Please see the solutions provided in https://github.com/PRBonn/rangenet_lib/issues/9 related to Nvidia's RTX Series which are as follows:

1.The rightcombination of CUDA and TensorRT.

  1. Others had success with using another ONNX version.
  2. Finally, a change in the codecould resolve it: https://github.com/PRBonn/rangenet_lib/issues/9#issuecomment-644628222

Hope one of the described solutions works.

ACFFF commented 4 years ago

Please see the solutions provided in PRBonn/rangenet_lib#9 related to Nvidia's RTX Series which are as follows:

1.The rightcombination of CUDA and TensorRT.

  1. Others had success with using another ONNX version.
  2. Finally, a change in the codecould resolve it: PRBonn/rangenet_lib#9 (comment)

Hope one of the described solutions works.

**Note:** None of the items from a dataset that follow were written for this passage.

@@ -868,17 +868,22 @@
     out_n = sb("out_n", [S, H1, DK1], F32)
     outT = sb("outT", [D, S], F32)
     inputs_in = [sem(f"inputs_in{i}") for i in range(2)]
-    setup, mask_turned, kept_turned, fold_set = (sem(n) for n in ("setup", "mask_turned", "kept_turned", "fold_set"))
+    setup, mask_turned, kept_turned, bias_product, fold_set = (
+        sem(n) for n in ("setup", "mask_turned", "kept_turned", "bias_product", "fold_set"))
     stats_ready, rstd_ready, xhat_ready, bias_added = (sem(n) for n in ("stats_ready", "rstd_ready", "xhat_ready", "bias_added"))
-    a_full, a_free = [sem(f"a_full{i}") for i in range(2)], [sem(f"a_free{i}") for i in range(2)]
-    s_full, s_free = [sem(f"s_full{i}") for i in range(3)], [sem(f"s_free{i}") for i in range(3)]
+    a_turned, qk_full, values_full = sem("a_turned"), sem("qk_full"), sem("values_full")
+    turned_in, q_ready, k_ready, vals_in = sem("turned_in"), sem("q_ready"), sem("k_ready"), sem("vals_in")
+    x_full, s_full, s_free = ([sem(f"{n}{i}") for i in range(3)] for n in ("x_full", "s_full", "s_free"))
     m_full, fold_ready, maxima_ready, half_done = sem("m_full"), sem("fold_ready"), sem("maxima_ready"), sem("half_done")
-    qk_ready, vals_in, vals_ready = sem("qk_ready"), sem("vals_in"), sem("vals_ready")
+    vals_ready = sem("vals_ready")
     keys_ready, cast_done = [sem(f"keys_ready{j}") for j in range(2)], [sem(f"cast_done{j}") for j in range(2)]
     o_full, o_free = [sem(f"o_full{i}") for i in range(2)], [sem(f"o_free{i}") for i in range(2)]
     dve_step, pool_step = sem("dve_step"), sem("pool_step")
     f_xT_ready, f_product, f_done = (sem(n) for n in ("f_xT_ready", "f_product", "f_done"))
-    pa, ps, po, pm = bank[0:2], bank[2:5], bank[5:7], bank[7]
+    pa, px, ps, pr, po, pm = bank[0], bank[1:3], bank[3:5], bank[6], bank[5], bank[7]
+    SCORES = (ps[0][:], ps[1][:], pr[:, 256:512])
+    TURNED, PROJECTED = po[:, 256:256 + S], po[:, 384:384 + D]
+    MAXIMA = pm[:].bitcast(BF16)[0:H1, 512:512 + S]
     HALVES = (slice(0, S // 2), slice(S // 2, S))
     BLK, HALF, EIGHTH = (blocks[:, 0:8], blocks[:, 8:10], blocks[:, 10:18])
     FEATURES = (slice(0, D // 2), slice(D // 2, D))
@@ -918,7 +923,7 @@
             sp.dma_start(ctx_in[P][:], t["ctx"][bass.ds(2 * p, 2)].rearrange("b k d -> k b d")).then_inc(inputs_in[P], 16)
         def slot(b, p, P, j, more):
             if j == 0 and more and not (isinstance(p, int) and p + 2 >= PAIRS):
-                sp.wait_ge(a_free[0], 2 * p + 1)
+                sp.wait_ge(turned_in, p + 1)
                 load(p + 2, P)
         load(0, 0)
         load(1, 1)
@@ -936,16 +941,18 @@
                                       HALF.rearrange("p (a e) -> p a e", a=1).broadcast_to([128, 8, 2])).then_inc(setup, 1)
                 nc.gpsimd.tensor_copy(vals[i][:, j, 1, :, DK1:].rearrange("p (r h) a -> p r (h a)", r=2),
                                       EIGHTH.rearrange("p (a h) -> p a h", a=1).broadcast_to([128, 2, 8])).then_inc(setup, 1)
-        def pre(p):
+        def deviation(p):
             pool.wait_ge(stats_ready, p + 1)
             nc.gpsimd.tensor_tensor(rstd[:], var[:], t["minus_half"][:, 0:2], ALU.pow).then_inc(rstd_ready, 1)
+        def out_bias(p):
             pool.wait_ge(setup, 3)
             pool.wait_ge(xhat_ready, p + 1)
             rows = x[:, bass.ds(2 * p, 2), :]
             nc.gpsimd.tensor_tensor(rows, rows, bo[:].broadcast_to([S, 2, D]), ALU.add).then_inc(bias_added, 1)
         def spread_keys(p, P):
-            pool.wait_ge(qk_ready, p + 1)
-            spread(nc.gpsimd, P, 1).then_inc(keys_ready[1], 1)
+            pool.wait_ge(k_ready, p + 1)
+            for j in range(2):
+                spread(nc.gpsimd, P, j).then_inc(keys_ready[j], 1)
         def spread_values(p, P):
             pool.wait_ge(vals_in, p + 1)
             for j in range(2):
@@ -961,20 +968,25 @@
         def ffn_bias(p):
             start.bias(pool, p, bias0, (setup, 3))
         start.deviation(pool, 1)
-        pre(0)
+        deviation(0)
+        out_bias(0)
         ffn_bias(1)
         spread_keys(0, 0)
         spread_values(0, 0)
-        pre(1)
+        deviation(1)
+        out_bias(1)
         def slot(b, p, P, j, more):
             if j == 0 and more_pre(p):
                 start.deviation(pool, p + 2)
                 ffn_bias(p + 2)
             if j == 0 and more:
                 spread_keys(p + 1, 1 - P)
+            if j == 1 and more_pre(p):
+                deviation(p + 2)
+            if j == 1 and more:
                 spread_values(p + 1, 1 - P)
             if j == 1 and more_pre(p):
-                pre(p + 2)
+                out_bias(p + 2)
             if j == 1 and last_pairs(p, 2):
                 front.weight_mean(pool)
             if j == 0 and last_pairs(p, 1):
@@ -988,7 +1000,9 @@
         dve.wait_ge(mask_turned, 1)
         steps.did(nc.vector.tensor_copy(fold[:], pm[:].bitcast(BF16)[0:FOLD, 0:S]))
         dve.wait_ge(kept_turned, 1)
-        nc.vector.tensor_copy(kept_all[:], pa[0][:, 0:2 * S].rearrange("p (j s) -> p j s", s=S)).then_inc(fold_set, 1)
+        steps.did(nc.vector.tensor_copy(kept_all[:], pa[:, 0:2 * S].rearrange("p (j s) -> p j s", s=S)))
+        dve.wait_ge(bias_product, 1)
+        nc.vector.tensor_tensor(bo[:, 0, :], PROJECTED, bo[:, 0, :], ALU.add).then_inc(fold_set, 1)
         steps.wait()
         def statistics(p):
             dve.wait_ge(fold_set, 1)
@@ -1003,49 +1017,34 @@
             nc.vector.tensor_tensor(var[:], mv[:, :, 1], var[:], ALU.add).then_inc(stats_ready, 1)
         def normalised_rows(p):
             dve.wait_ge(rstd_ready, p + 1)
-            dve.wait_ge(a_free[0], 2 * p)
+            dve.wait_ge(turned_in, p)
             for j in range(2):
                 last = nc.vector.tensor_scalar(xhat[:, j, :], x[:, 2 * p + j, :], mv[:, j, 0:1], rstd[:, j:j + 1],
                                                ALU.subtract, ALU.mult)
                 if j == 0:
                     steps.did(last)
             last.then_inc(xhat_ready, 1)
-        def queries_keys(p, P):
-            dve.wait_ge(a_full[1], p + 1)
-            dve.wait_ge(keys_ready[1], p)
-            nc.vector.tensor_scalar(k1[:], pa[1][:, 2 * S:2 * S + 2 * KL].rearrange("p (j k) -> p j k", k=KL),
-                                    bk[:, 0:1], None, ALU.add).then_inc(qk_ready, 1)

thank you.i used the third way to slove it.the model darknet53 can be useful in kitti velodyne while it doesnt work in my data.i will learn https://github.com/PRBonn/lidar-bonnetal to train a model that fits my own data.

Chen-Xieyuanli commented 4 years ago

Hey @ACFFF, since the problem was solved, I'm going to close this issue.

If there is any further problem, please re-open it again.